The spatial error model examines spatial dependence in the residuals. From the Coefficients section, the estimate for pct_under_poverty_level (0.286329) indicates that a 1 percentage point increase in poverty is associated with about a 0.29 percentage point increase in the uninsured rate, and this effect is statistically significant. The spatial error parameter, Lambda = 0.5388 indicates that unobserved factors affecting uninsured rates are spatially correlated. The AIC (1935) is also lower than the OLS AIC (1990.3), showing improved fit.
Although the lag model has a slightly lower AIC than the error model, the difference is minimal.

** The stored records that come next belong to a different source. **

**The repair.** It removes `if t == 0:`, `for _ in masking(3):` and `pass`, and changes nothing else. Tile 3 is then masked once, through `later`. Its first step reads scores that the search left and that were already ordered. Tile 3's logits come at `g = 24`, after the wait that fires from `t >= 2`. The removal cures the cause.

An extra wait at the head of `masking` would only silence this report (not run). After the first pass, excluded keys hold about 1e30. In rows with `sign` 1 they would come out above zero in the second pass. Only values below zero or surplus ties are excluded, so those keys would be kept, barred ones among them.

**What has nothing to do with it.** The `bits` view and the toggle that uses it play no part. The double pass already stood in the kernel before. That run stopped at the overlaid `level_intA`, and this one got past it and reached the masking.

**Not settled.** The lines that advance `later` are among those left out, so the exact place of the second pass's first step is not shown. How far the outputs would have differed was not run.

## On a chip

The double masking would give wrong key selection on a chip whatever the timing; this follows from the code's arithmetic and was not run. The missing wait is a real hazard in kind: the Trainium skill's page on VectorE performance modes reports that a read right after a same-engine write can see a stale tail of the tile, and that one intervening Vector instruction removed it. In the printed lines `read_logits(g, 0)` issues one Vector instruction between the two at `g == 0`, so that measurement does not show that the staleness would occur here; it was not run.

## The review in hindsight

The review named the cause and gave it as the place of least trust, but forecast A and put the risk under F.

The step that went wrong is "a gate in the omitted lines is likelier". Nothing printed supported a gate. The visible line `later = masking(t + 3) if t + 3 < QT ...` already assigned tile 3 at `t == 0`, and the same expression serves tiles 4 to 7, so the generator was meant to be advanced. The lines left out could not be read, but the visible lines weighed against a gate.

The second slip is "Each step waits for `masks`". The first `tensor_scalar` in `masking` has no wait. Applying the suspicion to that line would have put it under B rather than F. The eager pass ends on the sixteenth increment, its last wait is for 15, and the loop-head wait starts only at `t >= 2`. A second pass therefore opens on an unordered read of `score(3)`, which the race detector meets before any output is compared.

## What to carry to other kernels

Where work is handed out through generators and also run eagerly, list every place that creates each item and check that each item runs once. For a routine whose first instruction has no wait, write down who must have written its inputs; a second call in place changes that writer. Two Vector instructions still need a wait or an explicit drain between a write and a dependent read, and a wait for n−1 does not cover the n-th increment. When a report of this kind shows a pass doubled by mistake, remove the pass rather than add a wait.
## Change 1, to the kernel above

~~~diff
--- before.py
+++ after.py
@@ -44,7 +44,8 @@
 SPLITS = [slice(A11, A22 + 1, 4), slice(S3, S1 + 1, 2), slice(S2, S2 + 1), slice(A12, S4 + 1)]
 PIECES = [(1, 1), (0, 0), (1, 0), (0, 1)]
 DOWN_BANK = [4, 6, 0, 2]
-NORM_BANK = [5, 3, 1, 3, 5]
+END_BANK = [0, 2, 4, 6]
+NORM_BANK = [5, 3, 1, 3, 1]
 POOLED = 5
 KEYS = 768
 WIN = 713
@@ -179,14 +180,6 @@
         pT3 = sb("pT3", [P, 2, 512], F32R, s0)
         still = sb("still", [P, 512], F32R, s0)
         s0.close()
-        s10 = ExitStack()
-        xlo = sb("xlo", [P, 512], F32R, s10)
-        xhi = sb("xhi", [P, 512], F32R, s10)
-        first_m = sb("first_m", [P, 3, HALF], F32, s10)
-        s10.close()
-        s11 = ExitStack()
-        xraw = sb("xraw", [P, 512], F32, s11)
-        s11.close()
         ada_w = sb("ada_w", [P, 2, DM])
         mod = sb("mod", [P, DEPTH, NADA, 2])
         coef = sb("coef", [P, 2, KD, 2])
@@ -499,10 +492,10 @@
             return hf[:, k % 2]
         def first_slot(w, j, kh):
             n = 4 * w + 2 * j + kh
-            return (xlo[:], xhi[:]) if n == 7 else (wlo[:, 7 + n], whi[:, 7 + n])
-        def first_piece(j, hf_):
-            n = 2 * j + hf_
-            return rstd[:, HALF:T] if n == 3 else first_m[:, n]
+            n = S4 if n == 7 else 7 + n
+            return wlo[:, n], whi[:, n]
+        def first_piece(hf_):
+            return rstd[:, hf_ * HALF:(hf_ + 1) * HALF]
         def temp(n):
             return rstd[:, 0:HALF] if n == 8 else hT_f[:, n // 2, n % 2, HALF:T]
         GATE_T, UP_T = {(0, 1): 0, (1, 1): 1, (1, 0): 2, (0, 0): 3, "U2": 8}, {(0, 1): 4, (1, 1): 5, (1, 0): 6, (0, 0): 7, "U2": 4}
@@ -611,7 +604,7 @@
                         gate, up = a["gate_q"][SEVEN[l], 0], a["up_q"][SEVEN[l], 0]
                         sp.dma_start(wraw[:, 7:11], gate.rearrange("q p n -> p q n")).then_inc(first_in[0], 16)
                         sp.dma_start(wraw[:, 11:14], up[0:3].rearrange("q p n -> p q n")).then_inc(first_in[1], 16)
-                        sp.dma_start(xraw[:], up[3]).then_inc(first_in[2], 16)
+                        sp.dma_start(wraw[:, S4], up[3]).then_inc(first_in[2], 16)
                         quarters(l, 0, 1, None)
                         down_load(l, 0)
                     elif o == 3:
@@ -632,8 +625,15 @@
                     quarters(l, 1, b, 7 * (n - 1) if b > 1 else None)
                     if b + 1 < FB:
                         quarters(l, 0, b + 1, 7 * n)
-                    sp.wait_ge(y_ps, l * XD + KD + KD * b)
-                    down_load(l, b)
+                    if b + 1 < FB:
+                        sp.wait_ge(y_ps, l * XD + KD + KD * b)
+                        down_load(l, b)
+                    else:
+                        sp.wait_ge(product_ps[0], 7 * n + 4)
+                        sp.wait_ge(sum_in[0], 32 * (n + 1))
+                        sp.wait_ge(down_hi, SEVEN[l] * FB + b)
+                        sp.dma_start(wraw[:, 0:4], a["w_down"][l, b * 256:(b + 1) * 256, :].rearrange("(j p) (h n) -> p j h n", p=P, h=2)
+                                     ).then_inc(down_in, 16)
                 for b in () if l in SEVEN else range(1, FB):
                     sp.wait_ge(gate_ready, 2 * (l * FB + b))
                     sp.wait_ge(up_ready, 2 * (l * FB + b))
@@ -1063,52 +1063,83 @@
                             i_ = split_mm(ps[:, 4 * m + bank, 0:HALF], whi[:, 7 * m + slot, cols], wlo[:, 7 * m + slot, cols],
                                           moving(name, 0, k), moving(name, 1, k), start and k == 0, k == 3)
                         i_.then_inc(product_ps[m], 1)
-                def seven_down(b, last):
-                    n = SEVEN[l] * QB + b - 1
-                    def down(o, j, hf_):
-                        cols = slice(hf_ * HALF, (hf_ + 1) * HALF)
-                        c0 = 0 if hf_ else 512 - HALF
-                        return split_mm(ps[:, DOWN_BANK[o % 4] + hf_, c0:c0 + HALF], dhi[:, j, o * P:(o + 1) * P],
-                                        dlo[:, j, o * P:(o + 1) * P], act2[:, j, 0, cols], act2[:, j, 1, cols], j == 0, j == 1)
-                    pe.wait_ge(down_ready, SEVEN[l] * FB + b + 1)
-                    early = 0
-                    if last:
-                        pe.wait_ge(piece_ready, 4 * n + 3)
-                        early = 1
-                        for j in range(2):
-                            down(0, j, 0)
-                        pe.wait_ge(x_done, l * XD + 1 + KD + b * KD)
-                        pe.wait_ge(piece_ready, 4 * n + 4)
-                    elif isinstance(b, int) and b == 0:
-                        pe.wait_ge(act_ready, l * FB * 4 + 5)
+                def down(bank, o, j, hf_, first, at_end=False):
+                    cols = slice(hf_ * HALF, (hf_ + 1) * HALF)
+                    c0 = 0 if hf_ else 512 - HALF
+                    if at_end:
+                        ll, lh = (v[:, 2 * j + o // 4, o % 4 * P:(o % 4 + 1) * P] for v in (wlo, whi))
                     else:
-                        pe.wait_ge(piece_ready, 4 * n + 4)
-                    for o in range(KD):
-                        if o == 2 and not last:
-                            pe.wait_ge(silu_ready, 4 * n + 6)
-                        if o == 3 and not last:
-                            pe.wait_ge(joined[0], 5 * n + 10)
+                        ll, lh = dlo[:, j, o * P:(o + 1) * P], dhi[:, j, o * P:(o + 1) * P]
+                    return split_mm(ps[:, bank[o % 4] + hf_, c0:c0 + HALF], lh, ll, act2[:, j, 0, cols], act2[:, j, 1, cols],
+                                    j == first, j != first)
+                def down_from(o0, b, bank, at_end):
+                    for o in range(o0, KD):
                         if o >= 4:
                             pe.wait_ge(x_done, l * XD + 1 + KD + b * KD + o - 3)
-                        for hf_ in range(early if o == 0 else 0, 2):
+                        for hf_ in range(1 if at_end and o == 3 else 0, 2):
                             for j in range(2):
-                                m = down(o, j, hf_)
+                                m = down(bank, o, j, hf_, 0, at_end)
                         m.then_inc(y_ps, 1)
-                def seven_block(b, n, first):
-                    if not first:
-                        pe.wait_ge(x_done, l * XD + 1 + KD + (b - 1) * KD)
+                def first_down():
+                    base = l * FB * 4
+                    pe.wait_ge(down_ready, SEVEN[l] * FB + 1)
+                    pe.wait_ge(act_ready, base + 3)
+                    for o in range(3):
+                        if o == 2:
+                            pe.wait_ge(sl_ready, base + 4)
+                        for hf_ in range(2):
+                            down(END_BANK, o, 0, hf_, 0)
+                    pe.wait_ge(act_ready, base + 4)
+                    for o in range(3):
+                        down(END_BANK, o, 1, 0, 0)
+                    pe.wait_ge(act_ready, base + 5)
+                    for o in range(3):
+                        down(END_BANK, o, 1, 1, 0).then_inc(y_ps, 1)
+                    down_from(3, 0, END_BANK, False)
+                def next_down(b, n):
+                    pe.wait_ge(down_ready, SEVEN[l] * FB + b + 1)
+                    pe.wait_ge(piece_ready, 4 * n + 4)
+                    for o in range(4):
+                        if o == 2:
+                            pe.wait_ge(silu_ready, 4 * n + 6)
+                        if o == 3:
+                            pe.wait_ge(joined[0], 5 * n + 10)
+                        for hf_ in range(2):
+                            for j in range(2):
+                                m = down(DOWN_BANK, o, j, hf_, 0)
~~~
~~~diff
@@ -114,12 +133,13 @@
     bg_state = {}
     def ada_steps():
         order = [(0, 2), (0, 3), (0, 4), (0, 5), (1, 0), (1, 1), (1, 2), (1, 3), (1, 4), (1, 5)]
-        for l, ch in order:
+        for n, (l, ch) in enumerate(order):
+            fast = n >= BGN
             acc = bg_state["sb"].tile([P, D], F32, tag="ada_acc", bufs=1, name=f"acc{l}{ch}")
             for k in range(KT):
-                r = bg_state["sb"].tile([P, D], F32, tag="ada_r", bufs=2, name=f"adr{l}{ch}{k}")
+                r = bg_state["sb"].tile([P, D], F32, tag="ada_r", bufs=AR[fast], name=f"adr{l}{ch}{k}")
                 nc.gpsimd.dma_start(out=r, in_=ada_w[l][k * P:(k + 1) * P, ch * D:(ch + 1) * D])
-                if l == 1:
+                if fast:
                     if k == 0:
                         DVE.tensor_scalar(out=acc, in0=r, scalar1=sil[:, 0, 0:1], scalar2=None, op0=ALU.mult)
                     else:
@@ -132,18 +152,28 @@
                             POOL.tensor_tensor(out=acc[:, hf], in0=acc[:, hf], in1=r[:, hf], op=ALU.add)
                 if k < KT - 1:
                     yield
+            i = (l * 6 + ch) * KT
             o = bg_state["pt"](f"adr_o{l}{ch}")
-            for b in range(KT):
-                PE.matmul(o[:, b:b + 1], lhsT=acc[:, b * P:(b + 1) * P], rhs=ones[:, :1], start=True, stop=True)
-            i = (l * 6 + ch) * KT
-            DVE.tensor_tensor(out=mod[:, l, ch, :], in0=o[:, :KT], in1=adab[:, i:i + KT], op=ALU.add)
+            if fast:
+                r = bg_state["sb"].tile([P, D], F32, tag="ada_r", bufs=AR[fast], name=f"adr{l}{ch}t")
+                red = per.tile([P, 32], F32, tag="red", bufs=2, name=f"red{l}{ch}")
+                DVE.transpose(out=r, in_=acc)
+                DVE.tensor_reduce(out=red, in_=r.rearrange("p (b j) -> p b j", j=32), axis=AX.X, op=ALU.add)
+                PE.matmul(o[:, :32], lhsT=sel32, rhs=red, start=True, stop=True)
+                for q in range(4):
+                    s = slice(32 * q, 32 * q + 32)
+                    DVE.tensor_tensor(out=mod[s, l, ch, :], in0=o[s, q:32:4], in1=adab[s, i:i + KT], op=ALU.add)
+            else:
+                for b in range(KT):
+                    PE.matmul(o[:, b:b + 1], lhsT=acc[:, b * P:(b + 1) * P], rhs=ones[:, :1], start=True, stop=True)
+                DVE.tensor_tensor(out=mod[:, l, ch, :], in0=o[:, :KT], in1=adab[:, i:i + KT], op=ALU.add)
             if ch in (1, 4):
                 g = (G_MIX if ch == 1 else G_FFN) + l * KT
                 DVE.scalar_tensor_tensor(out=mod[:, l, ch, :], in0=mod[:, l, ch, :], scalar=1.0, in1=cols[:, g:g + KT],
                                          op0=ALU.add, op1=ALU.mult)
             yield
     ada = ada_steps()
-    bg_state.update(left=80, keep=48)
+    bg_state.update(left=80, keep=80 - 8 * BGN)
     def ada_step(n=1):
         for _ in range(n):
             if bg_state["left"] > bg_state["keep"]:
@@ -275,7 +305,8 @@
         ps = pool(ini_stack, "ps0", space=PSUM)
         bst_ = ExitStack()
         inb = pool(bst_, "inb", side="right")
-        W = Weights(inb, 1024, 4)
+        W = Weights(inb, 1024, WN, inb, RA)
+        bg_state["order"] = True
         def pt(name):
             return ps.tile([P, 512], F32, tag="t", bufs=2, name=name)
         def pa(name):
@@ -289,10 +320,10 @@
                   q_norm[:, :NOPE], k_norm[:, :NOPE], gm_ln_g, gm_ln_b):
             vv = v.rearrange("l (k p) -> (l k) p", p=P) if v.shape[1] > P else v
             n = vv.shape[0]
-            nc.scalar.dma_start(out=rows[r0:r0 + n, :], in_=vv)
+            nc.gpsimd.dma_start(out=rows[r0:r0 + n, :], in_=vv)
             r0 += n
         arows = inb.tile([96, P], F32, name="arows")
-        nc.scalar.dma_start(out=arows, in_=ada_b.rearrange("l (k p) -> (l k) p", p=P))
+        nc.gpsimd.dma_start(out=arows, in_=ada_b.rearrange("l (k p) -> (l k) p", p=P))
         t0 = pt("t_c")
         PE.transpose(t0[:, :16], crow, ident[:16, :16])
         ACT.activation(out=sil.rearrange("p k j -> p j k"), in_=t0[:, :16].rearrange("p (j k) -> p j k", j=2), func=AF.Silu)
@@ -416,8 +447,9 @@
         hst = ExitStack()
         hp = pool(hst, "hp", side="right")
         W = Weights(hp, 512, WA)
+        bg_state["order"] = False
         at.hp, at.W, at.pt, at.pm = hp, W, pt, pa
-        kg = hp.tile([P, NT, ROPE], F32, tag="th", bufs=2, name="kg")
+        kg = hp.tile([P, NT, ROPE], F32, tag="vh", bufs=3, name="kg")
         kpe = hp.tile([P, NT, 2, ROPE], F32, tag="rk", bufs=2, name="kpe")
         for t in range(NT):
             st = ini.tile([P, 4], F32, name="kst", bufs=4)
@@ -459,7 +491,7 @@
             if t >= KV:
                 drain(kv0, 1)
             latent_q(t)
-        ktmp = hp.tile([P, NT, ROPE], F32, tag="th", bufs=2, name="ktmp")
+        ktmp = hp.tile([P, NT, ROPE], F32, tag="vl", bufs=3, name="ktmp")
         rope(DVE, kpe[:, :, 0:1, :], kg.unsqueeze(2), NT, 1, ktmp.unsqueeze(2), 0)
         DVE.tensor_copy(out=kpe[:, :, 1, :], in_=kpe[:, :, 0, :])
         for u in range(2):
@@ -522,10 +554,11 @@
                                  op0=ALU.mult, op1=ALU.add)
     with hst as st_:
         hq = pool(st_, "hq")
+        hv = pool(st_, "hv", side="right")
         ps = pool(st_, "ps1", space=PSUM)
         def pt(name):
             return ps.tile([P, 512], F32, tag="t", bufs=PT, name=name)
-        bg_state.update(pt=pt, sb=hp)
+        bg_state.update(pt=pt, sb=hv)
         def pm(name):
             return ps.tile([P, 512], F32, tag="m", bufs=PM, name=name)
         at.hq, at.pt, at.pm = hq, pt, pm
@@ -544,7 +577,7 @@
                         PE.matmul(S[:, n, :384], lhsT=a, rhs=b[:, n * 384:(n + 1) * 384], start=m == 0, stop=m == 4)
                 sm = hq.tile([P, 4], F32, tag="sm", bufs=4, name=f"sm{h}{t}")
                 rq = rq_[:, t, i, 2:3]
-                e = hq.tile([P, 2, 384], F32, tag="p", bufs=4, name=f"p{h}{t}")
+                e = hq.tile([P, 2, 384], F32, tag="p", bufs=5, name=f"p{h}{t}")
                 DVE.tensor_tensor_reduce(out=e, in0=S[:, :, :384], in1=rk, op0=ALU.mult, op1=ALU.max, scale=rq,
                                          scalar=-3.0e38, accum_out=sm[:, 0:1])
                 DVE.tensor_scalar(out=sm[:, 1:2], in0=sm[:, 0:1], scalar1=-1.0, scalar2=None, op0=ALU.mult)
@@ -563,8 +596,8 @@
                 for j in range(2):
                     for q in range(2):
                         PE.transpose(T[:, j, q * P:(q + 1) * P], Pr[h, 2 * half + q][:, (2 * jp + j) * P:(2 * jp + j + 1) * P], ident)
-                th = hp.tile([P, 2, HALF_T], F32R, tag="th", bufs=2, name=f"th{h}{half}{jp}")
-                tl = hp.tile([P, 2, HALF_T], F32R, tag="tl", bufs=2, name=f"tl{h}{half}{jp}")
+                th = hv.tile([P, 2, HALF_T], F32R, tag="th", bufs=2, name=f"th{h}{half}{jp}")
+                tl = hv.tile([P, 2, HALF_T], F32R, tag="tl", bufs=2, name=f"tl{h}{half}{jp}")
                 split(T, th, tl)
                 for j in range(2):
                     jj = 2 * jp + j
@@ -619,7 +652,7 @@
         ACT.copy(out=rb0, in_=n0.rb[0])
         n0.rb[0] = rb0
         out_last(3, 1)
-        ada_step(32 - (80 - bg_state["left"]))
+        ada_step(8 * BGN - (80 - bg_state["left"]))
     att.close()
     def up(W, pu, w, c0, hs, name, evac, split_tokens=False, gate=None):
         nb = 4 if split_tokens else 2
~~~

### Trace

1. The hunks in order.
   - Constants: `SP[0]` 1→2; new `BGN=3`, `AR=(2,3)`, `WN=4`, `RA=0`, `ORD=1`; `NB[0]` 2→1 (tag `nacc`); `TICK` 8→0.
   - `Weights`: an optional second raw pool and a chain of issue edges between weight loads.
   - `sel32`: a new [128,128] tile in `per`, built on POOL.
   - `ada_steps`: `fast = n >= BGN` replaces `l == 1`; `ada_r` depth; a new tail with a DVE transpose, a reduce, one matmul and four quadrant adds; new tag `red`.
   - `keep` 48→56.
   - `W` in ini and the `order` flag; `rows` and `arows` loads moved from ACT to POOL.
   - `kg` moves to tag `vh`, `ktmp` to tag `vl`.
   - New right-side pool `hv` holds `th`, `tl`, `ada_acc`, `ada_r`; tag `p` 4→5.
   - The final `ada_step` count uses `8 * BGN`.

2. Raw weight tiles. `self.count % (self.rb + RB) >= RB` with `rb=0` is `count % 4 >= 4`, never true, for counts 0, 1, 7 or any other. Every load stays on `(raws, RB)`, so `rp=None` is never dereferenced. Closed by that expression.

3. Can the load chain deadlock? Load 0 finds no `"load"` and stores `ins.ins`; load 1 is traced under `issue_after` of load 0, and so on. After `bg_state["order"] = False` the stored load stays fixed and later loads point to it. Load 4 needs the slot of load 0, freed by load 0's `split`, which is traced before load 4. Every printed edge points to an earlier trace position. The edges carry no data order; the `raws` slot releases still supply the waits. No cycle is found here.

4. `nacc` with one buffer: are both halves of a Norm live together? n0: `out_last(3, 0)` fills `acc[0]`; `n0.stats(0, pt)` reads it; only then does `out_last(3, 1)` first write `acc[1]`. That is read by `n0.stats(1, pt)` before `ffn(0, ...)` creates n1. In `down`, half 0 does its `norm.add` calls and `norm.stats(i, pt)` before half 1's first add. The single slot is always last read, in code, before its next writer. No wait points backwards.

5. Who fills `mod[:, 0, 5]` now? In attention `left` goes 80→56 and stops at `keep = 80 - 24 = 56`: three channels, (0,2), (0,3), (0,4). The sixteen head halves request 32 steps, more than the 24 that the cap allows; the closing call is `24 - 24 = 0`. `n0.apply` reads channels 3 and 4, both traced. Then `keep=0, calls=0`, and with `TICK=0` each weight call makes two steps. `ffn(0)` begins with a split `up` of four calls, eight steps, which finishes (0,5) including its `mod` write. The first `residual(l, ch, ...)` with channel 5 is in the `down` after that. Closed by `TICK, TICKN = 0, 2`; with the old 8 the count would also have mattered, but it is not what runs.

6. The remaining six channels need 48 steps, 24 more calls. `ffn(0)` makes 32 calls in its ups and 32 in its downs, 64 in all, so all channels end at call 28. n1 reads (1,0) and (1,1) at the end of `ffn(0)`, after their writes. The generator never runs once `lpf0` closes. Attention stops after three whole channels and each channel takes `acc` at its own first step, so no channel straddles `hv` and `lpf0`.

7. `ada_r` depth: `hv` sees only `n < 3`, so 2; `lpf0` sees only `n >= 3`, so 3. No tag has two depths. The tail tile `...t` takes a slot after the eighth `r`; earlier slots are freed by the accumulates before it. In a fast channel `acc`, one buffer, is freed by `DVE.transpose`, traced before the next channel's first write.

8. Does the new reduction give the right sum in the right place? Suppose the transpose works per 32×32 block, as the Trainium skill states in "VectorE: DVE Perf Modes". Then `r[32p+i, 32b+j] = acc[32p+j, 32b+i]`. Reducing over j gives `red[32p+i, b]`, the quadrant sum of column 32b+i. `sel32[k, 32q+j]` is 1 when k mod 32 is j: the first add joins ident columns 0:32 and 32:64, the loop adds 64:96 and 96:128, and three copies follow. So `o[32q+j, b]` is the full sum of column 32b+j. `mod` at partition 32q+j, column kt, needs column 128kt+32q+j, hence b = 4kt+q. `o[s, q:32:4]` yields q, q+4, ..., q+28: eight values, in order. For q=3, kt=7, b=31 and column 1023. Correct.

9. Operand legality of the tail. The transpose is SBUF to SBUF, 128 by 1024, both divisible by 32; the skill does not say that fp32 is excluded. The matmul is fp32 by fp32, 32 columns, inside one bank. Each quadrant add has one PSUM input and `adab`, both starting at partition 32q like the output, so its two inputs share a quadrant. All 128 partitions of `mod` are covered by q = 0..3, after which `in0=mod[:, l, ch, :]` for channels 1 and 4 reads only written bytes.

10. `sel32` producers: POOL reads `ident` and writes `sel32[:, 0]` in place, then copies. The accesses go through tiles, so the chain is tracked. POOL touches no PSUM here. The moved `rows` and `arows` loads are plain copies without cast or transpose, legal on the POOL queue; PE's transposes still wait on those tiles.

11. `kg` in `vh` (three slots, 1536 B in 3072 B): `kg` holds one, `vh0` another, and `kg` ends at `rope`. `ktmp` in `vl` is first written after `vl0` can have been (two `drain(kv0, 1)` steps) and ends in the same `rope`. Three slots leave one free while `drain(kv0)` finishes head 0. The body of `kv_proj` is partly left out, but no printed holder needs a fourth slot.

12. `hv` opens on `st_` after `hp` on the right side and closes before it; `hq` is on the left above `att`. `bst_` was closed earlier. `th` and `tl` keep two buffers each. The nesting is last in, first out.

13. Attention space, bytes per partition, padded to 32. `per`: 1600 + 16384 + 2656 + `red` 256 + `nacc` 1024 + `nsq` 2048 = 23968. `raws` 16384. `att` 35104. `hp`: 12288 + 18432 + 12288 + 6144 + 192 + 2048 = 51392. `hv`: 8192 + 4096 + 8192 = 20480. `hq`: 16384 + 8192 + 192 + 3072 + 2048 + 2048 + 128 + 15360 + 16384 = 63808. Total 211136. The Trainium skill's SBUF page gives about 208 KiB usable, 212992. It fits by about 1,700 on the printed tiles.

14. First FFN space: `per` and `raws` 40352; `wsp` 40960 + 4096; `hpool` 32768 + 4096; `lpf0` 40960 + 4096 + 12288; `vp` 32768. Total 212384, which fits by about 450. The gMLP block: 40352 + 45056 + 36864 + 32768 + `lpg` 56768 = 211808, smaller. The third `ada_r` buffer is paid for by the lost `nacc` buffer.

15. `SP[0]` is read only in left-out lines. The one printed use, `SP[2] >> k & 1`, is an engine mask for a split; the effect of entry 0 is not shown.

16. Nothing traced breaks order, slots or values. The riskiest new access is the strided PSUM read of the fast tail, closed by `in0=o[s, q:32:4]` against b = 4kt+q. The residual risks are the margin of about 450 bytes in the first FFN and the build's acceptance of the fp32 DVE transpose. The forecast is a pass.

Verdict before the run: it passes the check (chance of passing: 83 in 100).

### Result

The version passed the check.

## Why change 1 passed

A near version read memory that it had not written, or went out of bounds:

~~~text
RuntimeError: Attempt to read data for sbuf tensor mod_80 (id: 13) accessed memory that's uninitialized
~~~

The substantive interpretation of the lag model is not very convincing in this context, it doesn’t make much sense that there would be a direct interaction between block groups in terms of informing insurance coverage. Instead, Instead, similarities across neighboring areas are more likely due to shared underlying factors. Given the stronger theoretical justification, the spatial error model is likely more appropriate.
15.6 Mini-Challenge
This challenge will ask you to explore the bivariate relationship between two other variables in the acs_tract_nc object. Add a code chunk that does the following:
- Creates a scatterplot and bivariate map of the two variables
- Run a traditional OLS and interpret the results. Remember this will require choosing a dependent and independent variable. This choice should not be random, it should be based on a hypothesis
- Analyze the residuals for spatial dependence and determine whether a spatial model should be run.